Ich sah weiterhin in die Ferne, in den dichten Nebel und grübelte vor mich hin. Immer wieder trat ich kleine Steine den Hang hinunter. Schließlich drehte ich mich entschlossen um und kehrte ebenfalls in unser Lager zurück, denn ich hatte großen Hunger.

Im Lager setzte ich mich zu erfahrenen Kriegern ans Feuer. Ich kannte sie nicht, doch ich wollte nicht zu meinen Brüdern zurückkehren.
Mit einem herzlichen Schlag auf den Rücken wurde ich begrüßt und hatte keine zwei Augenblicke später Met und Fleisch in der Hand.

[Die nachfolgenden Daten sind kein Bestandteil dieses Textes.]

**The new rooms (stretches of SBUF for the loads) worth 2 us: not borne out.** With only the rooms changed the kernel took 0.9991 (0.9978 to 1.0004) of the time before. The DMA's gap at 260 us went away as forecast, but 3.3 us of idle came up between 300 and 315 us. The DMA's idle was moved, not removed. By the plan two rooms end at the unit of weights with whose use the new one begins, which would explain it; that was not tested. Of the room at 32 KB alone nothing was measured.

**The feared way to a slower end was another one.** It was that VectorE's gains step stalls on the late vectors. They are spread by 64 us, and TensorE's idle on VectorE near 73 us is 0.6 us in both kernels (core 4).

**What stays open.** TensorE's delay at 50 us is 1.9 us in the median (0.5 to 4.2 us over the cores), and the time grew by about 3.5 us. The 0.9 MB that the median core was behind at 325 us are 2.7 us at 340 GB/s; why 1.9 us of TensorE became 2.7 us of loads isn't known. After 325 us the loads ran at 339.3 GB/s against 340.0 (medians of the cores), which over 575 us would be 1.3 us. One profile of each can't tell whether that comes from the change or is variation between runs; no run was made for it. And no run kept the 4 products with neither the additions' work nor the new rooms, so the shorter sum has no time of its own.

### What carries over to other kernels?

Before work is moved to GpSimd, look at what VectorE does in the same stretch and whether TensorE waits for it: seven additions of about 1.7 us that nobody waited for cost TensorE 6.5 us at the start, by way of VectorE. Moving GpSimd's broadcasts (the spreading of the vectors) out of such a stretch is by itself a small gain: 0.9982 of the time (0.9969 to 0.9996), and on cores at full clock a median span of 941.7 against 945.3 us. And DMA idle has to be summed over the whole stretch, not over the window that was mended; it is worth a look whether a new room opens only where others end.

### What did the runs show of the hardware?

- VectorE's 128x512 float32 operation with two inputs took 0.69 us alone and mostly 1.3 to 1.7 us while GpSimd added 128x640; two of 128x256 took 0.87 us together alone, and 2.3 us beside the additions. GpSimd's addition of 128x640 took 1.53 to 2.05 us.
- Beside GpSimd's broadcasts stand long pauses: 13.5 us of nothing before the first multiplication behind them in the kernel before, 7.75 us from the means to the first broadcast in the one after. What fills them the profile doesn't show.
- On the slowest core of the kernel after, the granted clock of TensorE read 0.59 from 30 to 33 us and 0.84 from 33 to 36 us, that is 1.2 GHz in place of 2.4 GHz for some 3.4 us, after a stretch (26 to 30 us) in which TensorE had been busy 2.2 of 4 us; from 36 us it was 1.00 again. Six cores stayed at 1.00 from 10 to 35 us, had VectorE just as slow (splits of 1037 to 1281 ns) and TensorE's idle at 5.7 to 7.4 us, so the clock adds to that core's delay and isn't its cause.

"Und?", fragte ein älterer Krieger mit Essen im Mund, "Wie ist es eine Legende zu sein?"

Verwirrt sah ich ihn an, "Legende? Ich?", ich sah in die Runde und die vier Männer nickten neugierig.

"Schwester von Björn Eisenseite und Ivar dem Knochenlosen, stärkste Schildmaid in ganz Kattegat, wenn nicht sogar der ganzen Welt.", sprach einer der anderen.

Ich verschluckte mich fast an meinem Essen. Ich wusste, dass man mich kannte, aber dass ich als Legende und stärkste Schildmaid bekannt war, das war mir neu.

"Was sagte uns einst ein Wanderer?", er sah seine Freunde nachdenklich an.

"Tjara Lothbrok ist wie das Pferd, welches trotz fallenden Regens die Gabe besitzt Tyr im Eis zu finden.", sagte ein bisher stiller Krieger und trank einen Schluck Met, "Eure Geschichte wird in ganz Norwegen und noch weiter besungen.", flüsterte er geheimnisvoll.

Ich sah kopfschüttelnd in die Runde, "Mein Bruder Ivar ist die Legende, nicht ich.", flüsterte ich. Ich konnte nicht glauben, was diese Männer mir erzählen.